Figure 2True positive (TP) and False positive (FP) rate curves for showing the performance of ShadowCaster according to the two user defined parameters: nu and number of proteomes. TP and FP rate curves corresponding to the nu parameter are shown in (A,B) while (C,D) display the same curves influenced by the number of proteomes.

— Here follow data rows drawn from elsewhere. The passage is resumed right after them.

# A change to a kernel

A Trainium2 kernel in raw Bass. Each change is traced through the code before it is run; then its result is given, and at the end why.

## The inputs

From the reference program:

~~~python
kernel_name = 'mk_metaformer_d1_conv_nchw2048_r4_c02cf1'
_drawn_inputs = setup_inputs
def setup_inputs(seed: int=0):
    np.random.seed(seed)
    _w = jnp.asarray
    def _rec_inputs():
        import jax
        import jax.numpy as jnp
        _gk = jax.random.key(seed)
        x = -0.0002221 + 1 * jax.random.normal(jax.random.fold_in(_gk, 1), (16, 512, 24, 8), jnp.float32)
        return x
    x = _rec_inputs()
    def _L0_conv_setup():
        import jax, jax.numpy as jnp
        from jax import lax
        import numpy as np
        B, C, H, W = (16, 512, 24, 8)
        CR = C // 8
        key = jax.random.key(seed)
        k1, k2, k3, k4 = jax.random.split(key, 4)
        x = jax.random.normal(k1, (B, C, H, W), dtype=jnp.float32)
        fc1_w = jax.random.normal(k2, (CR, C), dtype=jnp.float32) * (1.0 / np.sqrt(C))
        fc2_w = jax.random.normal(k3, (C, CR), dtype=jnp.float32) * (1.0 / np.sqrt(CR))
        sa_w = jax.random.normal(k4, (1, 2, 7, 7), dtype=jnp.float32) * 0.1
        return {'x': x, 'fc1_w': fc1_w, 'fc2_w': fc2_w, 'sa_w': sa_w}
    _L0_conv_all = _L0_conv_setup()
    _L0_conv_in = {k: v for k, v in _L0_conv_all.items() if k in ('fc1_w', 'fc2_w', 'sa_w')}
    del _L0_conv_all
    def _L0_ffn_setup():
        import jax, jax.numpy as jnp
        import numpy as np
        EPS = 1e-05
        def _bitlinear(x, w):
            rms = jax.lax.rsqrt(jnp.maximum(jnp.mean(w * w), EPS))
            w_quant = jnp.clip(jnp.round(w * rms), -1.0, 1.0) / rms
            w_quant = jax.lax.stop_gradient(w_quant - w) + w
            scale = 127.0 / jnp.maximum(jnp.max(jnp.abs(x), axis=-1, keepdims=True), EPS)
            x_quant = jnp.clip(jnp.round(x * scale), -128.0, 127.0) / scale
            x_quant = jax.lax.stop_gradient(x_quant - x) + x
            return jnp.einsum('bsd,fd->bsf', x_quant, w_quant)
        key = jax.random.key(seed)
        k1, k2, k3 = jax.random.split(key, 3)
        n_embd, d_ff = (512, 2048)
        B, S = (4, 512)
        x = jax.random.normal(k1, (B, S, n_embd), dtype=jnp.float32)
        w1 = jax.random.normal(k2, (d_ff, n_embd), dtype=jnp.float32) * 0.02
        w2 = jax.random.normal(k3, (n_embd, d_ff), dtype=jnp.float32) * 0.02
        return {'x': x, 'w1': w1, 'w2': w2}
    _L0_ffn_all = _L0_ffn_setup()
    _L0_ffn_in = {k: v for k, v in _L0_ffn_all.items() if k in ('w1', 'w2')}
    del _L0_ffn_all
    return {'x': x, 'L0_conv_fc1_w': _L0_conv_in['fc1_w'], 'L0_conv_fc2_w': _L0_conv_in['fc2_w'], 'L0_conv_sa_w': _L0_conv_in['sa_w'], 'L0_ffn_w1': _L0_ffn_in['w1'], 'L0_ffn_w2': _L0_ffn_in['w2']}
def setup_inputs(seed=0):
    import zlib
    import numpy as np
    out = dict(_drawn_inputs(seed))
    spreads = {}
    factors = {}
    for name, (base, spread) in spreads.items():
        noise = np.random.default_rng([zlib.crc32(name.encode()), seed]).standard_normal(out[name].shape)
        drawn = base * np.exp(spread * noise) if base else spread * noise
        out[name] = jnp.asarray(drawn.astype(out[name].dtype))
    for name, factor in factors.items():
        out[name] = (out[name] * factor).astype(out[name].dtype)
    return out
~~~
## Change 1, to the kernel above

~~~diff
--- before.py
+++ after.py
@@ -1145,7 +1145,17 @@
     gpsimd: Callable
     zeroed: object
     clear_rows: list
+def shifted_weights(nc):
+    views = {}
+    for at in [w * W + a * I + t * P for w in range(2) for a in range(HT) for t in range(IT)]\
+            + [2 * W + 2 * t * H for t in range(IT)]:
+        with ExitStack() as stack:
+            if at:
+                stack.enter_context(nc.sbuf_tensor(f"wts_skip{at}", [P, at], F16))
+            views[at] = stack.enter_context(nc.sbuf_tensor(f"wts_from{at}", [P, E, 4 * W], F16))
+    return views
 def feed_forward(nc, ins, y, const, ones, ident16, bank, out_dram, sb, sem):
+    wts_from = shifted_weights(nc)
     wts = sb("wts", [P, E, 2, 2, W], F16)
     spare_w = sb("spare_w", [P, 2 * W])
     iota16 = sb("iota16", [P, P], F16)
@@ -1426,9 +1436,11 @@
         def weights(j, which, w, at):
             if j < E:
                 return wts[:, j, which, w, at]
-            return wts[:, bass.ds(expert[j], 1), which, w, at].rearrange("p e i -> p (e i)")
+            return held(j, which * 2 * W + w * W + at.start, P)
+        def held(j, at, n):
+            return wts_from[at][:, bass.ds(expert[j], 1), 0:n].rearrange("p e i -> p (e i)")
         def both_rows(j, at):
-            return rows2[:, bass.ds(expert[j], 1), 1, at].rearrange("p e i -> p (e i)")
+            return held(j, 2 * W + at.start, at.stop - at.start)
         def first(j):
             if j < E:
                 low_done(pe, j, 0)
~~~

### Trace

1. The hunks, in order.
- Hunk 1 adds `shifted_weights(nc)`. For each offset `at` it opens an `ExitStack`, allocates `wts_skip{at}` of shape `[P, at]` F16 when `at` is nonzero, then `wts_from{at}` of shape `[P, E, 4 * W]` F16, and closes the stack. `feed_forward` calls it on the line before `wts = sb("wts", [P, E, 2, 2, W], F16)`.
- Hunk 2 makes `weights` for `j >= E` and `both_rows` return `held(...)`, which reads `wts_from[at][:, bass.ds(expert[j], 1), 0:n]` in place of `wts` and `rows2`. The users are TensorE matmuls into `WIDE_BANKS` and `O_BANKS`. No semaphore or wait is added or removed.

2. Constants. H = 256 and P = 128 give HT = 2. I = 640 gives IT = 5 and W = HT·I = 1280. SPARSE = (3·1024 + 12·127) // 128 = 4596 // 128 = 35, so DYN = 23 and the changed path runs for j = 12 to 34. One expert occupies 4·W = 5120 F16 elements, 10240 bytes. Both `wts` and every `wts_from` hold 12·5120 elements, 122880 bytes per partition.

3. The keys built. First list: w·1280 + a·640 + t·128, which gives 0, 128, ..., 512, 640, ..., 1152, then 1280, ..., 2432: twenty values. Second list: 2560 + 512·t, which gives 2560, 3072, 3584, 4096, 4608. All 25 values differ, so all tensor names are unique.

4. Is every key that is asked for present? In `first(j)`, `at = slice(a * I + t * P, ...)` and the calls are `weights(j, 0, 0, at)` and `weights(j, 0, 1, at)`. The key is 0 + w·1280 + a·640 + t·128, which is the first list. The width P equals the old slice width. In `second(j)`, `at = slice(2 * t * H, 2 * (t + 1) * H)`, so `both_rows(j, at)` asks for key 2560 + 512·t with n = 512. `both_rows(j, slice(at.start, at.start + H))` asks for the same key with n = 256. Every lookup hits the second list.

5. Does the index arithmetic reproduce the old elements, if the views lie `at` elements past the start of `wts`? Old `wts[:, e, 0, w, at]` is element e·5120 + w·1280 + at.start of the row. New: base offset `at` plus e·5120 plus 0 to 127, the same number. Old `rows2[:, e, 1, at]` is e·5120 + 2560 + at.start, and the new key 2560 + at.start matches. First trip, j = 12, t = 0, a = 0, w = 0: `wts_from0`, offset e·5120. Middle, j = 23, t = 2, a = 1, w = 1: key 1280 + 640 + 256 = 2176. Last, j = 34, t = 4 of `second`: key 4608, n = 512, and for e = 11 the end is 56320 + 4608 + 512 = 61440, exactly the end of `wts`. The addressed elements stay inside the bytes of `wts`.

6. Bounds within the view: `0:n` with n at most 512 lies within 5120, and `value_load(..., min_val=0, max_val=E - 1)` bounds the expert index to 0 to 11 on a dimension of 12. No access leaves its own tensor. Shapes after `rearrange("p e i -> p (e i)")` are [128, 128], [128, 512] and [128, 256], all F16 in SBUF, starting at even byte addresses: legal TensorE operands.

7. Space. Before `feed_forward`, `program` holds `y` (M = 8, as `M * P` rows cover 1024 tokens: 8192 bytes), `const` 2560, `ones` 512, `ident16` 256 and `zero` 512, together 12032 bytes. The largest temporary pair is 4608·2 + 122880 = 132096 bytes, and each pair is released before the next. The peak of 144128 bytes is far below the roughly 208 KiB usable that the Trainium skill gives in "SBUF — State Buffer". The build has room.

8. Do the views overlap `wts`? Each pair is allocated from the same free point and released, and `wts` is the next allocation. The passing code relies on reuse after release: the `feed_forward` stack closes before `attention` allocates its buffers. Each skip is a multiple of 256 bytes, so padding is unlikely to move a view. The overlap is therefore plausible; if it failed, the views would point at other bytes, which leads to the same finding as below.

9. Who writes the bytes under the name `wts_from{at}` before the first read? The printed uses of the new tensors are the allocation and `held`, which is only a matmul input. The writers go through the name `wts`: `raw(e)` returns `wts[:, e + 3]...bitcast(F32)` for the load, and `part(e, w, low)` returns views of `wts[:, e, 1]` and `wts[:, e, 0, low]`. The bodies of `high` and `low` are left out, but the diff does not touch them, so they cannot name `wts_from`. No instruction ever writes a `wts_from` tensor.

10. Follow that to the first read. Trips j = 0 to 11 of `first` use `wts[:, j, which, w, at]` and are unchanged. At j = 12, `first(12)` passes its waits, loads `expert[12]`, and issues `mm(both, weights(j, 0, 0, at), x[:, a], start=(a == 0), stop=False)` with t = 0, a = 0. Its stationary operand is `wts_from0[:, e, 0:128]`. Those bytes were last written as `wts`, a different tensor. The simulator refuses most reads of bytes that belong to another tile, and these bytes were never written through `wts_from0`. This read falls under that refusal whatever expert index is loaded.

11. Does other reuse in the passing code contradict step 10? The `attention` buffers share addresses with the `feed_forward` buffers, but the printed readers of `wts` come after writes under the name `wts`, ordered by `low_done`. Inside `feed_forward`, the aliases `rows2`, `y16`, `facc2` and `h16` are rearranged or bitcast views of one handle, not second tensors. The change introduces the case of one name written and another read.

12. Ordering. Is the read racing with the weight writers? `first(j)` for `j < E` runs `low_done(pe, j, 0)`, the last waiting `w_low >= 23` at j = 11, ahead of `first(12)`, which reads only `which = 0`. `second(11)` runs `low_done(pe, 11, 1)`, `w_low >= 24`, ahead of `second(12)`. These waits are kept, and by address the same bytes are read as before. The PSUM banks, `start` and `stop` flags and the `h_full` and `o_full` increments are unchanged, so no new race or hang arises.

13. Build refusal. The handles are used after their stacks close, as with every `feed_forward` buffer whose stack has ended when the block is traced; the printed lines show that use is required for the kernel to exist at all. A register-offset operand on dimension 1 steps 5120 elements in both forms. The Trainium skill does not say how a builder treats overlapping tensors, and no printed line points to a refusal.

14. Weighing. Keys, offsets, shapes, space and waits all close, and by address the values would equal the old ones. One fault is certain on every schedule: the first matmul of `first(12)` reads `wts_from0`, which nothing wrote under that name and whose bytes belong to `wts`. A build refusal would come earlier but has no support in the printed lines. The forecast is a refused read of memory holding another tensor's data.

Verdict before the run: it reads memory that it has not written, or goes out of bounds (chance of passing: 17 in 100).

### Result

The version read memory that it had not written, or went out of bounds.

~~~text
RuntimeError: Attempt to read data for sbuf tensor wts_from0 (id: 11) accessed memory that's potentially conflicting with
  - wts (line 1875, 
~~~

Figure 3Venn diagram illustrating the HGT events detected by three of the state-of-the-art computational tools (AlienHunter, DarkHorse and HGTector), and by the presented methodology ShadowCaster in the genome of Rhodanobacter denitrificans 2APBS1. HGT predictions performed by each tool is framed inside a coloured ellipse. All HGT detections are shown for each tool (black numbers inside each ellipse): AlienHunter (571), DarkHorse (1007), HGTector (649) and ShadowCaster (940) while HGT events related to heavy metal resistance are labelled in bold numbers: AlienHunter (27), DarkHorse (21), HGTector (2) and ShadowCaster (29). Elapsed time during the HGT detections by AlienHunter (31 min 43 s), DarkHorse (93 min 57 s), HGTector (66 min 03 s) and ShadowCaster (103 min 02 s).
Figure 4Gene Ontology (GO) Enrichment Analysis. Distribution of GO-InterPro terms exhibiting statistical significance difference (Fisher Exact Test, filtering p-values for multiple testing using False Discovery Rate) for all HGT detections performed by ShadowCaster (A), AlienHunter (B), DarkHorse (C) and HGTector (D) in the genome of Rhodanobacter denitrificans 2APBS1. InterPro categories highlighted in blue are explicitly related to heavy-metal metabolism. The analysis was conducted using the Blast2GO PRO version.